Strange Birds and Birds of a Feather
A Guest Blog by Mark Moore
Last week in the journal Science, a team of Spanish and Swiss researchers published the results of a 16-year-long study of two strange birds. The great spotted cuckoo and the crow have long enjoyed an interesting relationship, to say the least. Their relationship goes something like this: the spotted cuckoo sneaks in and lays its eggs in the nest of the crow. The crow then raises and feeds the cuckoo’s young, feeding and caring for it until it leaves the nest. Scientists called this a parasitic relationship, where one benefits greatly and the other sacrifices greatly in the relationship. At best it is a commensal relationship, meaning one benefits and the other is not significantly harmed. At least that was conventional wisdom for the last 50 years or more.
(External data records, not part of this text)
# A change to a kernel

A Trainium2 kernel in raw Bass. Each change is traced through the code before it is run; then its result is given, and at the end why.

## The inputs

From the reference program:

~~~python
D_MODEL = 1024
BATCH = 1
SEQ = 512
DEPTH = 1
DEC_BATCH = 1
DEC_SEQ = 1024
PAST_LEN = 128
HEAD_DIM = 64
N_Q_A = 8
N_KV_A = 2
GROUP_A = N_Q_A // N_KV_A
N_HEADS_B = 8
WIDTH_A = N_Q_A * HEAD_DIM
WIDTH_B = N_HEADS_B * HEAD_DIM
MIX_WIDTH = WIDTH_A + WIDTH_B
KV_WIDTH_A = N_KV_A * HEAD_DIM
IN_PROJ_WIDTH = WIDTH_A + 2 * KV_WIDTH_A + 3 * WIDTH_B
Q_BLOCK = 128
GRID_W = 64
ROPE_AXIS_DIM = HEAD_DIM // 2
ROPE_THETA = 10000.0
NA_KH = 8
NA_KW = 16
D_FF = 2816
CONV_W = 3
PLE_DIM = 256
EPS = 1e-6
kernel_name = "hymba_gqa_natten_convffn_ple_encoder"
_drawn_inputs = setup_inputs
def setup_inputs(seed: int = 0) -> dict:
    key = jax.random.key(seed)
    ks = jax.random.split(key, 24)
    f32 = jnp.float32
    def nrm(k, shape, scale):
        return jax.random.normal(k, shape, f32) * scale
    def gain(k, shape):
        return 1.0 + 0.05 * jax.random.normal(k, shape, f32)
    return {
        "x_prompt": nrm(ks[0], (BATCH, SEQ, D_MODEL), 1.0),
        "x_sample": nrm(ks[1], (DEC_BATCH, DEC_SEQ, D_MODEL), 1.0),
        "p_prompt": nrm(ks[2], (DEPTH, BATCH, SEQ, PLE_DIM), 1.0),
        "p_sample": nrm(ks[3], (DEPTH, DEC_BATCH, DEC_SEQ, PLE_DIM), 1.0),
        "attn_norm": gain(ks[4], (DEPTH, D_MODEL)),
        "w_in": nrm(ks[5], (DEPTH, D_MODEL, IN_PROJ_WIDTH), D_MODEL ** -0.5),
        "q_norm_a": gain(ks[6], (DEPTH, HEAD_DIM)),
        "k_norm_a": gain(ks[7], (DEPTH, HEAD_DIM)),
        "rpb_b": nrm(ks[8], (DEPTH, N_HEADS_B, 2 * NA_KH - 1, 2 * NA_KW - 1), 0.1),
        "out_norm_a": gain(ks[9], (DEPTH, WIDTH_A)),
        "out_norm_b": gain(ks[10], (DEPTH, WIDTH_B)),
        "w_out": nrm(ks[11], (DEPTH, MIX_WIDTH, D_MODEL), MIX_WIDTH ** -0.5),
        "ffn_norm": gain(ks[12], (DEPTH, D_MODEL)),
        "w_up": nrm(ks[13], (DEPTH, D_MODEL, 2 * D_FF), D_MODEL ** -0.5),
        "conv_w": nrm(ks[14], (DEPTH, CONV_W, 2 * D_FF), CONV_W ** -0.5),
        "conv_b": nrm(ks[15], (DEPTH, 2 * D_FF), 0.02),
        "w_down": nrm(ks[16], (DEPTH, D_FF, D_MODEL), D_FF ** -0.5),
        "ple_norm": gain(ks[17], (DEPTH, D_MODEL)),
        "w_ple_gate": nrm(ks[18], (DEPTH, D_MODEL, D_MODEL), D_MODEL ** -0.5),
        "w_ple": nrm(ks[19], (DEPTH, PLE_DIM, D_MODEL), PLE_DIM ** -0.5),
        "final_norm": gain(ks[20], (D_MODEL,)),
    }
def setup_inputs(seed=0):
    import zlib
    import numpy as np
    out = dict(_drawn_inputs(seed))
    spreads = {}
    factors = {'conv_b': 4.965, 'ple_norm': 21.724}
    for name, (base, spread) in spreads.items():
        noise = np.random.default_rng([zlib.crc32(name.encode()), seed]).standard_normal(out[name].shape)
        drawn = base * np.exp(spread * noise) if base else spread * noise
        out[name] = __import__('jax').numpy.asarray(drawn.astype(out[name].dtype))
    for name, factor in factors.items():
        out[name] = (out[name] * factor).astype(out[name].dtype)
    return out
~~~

Conventional wisdom, that is, until last week’s paper turned it all on its ear. The Swiss and Spanish researchers noticed something interesting about nests that contained a cuckoo egg. The crows in that nest actually did better! Much better, in fact. At first the researchers suspected that perhaps the cuckoos had some innate ability to pick winners and lay their eggs only in high-performing crow nests. Eventually however, the truth came out; the crows, left to their own devices had poor outcomes in regards to survival of young, but a crow nest with one of those extra cuckoo eggs had young that thrived because of that cuckoo. In reality the crow/cuckoo arrangement is a symbiotic relationship – both benefit because of it.
In my former years working at CCAI, I learned a lot. I learned from my colleagues who, unlike myself, came to the adoption world with substantial awareness, expertise and training in adoption issues. But I learned the most from adoptive parents. I spent hundreds of hours on the phone and in face to face meetings with adoptive parents who taught and inspired me. One reoccurring theme from these parents was a tendency to dismiss any soft soap about what wonderful people they were for taking in an orphaned child. Over and over again, I would sit with moms and dads who sincerely and emphatically said something like, “We may have thought we were doing a good deed when we adopted our son or daughter, but the reality is that it is us who have been blessed.” Turns out it was the old crows who really benefited and their other young were actually saved by the little cuckoo in their nest.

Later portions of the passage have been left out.